■ Data to examine:
• • • • • • •
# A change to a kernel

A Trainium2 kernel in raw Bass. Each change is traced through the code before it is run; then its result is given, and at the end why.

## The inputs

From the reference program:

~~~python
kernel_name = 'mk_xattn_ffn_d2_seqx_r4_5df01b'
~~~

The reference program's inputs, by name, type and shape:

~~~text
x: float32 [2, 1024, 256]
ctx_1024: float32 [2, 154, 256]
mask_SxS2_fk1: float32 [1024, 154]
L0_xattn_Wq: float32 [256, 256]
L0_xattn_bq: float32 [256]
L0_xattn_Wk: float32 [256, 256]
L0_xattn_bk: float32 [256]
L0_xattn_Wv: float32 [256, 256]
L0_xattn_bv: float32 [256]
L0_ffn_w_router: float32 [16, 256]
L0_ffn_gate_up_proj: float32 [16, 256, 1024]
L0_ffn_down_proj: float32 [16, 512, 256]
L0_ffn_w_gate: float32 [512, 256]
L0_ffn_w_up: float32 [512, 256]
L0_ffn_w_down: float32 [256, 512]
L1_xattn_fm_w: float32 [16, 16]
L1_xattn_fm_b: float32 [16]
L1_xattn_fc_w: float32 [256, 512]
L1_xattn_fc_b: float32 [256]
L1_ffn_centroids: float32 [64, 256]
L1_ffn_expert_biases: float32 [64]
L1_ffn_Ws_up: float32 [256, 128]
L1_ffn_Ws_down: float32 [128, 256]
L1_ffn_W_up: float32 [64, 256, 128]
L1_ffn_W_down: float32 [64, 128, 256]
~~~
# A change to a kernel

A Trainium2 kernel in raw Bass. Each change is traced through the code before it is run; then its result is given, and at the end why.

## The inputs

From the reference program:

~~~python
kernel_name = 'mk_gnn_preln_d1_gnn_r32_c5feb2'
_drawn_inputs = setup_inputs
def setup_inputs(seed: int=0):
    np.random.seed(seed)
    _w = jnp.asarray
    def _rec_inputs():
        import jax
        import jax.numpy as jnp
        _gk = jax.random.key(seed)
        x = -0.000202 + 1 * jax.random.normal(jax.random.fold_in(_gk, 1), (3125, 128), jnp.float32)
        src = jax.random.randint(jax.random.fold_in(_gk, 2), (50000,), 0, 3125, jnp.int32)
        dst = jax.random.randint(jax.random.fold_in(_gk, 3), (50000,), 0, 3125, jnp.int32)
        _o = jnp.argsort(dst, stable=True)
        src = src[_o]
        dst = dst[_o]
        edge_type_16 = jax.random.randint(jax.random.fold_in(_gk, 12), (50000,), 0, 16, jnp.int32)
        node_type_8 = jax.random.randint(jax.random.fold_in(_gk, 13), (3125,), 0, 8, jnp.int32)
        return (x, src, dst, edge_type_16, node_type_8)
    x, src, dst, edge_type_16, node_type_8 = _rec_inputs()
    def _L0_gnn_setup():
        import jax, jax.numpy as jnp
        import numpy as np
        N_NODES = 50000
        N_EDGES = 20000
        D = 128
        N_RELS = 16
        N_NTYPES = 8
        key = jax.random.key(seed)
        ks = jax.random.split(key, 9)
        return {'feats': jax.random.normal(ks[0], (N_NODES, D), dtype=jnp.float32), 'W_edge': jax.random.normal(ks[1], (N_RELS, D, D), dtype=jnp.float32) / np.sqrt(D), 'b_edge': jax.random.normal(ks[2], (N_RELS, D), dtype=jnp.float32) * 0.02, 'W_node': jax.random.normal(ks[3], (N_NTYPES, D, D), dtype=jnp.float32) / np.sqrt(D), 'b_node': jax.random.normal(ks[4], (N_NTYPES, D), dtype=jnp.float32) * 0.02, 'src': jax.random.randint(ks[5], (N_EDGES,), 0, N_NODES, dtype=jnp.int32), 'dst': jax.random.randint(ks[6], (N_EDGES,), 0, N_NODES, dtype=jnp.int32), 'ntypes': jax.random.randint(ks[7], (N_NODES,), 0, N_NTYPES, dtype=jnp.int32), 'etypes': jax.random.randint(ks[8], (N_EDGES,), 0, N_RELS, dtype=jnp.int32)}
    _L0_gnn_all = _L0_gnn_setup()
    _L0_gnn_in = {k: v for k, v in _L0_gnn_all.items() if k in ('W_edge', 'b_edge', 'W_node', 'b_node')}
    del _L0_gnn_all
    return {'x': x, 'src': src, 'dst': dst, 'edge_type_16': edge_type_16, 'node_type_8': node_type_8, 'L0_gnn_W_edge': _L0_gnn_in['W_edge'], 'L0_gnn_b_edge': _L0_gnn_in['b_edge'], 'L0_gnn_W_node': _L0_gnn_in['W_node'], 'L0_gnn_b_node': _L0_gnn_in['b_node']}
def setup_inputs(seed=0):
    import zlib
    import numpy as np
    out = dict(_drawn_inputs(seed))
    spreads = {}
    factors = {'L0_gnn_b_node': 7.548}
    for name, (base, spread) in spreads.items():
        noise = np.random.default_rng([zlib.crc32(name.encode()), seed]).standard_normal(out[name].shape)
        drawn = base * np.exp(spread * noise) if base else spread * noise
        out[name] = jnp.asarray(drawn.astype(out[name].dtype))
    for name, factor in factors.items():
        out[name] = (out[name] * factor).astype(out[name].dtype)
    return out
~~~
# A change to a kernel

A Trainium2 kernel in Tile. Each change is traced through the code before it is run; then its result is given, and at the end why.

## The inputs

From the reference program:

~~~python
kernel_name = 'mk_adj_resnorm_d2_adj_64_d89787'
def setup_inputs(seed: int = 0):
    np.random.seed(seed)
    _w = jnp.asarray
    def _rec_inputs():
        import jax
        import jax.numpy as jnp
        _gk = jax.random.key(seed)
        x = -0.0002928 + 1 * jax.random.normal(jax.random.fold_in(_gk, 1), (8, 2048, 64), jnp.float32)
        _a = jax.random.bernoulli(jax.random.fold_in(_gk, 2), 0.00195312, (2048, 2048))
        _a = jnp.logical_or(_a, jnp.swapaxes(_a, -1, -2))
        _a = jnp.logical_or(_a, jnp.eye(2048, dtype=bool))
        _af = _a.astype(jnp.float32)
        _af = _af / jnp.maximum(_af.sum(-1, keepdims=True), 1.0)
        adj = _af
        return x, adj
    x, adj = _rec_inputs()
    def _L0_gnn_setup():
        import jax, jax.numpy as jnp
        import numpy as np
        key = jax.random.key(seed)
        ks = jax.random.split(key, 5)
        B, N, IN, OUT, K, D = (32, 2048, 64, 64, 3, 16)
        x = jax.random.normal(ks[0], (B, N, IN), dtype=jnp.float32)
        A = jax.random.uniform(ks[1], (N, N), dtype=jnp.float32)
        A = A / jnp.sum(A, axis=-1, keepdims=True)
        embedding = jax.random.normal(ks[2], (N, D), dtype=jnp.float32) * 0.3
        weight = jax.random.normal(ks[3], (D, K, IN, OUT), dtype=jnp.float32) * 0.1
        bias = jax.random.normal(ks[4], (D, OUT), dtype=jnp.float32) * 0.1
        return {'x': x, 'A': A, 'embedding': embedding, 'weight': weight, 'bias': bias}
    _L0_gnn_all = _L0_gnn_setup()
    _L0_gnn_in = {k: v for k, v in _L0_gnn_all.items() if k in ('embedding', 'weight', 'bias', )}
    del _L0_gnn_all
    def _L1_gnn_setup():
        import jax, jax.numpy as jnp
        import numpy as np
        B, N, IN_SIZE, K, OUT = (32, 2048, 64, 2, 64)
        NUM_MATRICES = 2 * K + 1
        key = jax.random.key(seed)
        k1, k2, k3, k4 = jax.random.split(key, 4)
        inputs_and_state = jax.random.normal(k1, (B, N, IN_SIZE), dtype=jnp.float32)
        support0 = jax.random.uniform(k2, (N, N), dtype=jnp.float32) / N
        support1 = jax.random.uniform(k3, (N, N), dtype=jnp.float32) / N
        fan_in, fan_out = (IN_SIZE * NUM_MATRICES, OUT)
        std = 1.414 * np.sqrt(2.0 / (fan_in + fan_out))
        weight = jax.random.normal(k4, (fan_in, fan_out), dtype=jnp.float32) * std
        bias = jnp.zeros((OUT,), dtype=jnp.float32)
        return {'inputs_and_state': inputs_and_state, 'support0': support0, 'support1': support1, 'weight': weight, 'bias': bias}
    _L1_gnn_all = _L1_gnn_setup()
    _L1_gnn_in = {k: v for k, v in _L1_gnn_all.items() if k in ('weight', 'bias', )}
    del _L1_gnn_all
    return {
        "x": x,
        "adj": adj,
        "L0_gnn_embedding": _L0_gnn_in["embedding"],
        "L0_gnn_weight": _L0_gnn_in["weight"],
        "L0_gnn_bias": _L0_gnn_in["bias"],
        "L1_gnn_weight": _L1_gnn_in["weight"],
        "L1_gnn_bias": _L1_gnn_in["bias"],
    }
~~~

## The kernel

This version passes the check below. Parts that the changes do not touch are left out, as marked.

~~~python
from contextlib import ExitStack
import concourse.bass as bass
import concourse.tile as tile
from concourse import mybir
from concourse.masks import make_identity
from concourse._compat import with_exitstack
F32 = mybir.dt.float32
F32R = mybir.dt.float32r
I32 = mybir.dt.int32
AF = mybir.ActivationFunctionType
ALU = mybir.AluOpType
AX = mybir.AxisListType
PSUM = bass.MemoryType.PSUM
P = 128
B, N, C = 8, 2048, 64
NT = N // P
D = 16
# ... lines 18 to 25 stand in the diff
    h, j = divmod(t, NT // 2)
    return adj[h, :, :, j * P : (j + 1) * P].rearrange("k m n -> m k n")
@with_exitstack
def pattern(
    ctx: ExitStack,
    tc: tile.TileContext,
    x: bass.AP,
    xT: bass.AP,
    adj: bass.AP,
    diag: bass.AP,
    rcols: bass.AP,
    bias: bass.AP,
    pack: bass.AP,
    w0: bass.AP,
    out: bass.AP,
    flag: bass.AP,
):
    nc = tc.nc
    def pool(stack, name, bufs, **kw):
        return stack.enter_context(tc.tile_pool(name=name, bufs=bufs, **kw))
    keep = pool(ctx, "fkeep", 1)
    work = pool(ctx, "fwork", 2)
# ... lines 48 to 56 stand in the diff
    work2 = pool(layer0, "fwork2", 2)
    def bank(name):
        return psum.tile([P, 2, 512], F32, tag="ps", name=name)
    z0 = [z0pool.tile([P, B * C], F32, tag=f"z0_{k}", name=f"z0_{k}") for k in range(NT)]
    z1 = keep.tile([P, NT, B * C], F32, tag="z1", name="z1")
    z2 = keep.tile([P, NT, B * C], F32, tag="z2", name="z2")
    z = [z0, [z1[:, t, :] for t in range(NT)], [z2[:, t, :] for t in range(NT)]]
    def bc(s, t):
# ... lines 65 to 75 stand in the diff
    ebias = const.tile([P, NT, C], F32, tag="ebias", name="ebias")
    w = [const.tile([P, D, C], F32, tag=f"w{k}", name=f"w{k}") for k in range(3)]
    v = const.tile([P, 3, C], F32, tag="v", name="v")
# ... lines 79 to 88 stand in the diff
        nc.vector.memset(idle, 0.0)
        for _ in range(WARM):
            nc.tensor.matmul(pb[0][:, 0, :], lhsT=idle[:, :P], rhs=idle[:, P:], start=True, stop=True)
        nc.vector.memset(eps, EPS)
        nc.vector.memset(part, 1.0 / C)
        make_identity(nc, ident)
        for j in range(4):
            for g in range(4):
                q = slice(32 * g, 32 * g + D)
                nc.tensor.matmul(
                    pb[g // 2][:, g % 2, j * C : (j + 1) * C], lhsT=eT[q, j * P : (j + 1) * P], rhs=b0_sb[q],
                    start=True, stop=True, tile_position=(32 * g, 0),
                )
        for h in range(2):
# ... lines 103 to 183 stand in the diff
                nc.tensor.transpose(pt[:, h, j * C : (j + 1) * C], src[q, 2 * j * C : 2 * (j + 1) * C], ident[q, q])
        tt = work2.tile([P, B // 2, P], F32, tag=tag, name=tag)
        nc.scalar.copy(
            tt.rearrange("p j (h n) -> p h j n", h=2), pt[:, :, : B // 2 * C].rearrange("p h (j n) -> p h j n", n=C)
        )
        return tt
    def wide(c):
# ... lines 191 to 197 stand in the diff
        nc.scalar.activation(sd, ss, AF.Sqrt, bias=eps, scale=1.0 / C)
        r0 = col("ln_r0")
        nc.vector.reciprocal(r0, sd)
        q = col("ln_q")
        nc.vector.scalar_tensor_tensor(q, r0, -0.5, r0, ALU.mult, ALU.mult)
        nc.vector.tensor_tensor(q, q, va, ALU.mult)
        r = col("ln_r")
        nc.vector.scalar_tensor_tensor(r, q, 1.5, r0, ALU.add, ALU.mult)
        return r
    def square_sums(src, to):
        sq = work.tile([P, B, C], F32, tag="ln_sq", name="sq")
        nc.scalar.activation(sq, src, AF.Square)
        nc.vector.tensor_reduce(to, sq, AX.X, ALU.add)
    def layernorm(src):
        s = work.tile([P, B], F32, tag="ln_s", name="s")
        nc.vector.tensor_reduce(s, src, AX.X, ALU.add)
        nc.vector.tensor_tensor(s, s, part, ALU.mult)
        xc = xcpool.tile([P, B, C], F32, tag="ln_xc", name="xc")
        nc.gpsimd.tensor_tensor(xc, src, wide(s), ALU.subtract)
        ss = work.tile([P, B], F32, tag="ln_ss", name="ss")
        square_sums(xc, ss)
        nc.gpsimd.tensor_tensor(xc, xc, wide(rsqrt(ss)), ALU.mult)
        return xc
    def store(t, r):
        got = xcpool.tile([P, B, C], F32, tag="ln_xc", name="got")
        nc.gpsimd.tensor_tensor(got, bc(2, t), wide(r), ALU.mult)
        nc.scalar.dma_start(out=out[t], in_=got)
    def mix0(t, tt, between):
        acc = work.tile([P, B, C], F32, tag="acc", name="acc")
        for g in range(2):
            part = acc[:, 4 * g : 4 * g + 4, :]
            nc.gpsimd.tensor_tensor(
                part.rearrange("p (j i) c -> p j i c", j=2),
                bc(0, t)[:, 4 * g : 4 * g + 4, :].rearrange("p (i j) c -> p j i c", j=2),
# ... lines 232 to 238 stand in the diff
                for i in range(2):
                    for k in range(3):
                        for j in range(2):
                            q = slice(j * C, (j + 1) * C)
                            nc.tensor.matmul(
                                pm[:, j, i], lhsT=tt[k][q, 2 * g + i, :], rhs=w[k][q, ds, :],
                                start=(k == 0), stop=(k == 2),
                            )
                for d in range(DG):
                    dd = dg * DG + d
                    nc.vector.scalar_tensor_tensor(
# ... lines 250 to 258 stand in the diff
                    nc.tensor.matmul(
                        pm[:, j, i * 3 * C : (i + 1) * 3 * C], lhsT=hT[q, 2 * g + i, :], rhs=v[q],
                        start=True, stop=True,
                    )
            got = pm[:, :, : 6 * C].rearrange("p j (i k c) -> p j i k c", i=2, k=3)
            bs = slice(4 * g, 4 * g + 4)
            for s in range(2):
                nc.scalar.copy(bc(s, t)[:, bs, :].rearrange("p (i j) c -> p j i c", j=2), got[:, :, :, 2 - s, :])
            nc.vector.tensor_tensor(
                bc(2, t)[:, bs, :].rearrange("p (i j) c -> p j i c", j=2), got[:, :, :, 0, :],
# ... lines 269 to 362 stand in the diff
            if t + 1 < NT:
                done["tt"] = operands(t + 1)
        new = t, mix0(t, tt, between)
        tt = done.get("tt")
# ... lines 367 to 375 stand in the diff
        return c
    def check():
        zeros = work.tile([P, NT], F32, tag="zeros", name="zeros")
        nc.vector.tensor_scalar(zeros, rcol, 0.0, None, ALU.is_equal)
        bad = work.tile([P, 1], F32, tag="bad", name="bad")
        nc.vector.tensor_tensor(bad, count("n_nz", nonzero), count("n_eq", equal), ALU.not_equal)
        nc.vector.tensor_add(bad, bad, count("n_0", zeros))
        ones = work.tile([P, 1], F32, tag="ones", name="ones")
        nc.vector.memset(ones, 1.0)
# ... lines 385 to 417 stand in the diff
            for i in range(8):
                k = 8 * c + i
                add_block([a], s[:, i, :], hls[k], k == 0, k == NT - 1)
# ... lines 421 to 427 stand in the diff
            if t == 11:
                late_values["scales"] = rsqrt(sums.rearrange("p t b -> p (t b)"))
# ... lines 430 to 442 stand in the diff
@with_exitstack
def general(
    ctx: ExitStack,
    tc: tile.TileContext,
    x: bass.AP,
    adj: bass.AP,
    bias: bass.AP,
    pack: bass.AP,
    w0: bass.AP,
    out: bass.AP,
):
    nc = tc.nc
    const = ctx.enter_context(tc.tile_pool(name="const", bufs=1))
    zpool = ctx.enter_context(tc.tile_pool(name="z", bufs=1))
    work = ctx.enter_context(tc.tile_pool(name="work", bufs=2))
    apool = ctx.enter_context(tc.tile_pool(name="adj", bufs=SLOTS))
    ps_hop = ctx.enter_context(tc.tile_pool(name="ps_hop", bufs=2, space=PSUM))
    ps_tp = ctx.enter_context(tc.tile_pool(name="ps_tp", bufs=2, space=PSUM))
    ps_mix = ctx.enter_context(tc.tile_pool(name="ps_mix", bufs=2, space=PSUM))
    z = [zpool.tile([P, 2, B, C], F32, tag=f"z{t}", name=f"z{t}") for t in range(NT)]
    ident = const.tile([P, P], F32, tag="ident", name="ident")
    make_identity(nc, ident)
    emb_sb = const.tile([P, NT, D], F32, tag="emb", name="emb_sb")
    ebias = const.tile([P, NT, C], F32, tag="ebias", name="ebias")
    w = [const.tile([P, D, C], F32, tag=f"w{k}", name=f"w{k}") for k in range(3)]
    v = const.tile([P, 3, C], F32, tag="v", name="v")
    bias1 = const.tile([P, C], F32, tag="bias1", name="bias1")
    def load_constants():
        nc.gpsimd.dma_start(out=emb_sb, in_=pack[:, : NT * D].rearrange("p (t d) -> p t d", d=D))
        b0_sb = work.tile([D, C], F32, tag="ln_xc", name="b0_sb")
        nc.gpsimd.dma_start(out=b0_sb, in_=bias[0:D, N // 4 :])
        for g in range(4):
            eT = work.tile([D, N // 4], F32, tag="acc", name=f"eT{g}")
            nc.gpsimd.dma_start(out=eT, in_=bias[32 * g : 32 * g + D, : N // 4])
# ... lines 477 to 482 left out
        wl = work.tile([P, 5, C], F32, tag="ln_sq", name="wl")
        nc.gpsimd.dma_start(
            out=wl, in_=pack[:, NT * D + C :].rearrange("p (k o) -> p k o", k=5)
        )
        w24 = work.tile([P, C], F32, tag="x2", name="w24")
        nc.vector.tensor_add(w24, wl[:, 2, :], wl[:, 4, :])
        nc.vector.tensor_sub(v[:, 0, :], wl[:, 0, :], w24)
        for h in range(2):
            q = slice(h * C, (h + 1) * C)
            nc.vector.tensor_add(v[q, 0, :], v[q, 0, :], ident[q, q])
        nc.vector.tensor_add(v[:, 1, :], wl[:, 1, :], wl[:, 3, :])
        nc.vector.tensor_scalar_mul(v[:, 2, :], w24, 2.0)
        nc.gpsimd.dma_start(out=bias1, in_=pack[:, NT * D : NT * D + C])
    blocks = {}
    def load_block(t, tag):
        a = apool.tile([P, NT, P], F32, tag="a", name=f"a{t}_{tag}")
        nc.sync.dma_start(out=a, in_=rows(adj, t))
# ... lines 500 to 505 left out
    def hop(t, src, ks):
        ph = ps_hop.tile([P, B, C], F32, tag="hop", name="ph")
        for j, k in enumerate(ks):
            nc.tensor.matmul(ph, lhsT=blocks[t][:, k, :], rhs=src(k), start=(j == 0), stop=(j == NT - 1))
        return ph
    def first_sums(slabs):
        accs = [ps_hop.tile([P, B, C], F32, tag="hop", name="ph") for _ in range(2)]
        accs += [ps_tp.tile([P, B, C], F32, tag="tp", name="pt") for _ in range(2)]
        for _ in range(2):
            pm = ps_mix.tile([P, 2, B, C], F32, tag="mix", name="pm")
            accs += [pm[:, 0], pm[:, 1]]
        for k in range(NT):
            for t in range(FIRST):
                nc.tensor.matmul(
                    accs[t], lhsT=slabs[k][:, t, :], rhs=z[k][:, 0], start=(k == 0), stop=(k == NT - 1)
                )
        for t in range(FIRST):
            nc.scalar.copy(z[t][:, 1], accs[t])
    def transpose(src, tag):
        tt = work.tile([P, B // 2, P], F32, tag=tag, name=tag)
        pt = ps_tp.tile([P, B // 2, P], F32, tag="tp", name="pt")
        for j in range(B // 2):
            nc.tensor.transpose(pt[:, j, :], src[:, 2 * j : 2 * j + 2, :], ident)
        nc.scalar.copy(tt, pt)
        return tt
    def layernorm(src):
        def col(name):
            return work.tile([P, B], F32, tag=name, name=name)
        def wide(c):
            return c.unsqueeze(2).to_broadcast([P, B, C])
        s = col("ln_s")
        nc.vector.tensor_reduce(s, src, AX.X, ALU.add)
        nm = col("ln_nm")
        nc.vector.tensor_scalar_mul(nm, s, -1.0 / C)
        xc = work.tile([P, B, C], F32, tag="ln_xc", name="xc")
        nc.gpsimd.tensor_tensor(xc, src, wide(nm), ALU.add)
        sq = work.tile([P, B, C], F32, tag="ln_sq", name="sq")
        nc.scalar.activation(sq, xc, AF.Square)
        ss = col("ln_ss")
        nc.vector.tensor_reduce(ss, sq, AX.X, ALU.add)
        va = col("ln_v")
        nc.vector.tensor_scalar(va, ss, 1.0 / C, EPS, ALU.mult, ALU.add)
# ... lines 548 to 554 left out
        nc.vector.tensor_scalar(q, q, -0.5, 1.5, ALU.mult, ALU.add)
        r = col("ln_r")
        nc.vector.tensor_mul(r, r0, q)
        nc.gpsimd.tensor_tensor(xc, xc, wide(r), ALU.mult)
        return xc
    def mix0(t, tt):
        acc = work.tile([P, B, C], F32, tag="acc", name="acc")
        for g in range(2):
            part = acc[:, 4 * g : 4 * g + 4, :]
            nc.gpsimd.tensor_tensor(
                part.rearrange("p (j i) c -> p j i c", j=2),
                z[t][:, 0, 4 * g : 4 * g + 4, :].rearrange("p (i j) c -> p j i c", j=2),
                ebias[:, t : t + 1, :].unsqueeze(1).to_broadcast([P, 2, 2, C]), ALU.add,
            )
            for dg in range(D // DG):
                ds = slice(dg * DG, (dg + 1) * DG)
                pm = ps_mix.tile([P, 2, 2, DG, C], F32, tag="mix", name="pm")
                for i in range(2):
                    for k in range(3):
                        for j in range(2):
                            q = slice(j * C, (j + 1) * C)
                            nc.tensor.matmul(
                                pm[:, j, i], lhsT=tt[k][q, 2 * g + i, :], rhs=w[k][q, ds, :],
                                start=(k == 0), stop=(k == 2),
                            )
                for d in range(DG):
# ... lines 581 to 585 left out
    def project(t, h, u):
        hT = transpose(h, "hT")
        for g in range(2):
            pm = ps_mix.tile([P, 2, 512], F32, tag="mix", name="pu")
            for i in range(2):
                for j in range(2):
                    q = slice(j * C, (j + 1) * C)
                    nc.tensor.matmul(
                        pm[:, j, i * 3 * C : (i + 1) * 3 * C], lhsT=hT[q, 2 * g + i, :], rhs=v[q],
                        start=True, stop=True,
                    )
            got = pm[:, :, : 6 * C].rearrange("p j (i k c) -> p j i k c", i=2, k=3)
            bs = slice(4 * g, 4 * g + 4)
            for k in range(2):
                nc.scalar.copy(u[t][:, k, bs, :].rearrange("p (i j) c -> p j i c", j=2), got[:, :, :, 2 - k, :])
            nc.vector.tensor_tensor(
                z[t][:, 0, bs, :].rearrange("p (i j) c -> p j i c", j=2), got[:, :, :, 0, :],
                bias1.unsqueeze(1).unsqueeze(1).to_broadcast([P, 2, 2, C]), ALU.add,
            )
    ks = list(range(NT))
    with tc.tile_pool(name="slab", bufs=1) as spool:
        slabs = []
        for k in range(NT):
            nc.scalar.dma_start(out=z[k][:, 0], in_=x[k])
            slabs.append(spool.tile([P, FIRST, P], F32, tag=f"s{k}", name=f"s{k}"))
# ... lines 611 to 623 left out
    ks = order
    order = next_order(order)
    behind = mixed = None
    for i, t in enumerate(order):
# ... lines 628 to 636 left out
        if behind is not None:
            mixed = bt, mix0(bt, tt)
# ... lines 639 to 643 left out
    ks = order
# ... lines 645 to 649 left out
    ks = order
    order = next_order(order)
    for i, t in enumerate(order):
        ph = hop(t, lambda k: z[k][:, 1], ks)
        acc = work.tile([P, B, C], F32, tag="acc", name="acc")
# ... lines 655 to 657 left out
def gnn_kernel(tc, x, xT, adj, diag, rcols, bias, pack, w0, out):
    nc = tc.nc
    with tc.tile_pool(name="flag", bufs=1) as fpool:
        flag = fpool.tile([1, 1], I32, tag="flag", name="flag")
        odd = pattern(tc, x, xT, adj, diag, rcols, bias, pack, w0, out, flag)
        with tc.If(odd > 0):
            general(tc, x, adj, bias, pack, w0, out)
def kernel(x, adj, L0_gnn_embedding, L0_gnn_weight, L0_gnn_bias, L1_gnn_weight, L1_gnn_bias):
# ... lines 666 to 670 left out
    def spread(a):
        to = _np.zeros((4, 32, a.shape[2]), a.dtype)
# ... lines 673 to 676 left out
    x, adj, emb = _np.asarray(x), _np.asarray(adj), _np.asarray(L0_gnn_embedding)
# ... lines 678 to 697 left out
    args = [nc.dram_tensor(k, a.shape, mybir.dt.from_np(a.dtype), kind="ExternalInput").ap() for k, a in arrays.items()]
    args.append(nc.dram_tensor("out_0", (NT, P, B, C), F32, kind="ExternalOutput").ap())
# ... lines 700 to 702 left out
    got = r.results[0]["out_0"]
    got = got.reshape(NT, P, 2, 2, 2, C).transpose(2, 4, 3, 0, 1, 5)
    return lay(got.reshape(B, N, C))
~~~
• • • • • • •
■ Problem to solve:
Your answer consists solely of the lines from the top of the records above through the line that contains "L0_ffn_w_up: float32 [512, 256]", each echoed exactly.

■ Answer section:
# A change to a kernel

A Trainium2 kernel in raw Bass. Each change is traced through the code before it is run; then its result is given, and at the end why.

## The inputs

From the reference program:

~~~python
kernel_name = 'mk_xattn_ffn_d2_seqx_r4_5df01b'
~~~

The reference program's inputs, by name, type and shape:

~~~text
x: float32 [2, 1024, 256]
ctx_1024: float32 [2, 154, 256]
mask_SxS2_fk1: float32 [1024, 154]
L0_xattn_Wq: float32 [256, 256]
L0_xattn_bq: float32 [256]
L0_xattn_Wk: float32 [256, 256]
L0_xattn_bk: float32 [256]
L0_xattn_Wv: float32 [256, 256]
L0_xattn_bv: float32 [256]
L0_ffn_w_router: float32 [16, 256]
L0_ffn_gate_up_proj: float32 [16, 256, 1024]
L0_ffn_down_proj: float32 [16, 512, 256]
L0_ffn_w_gate: float32 [512, 256]
L0_ffn_w_up: float32 [512, 256]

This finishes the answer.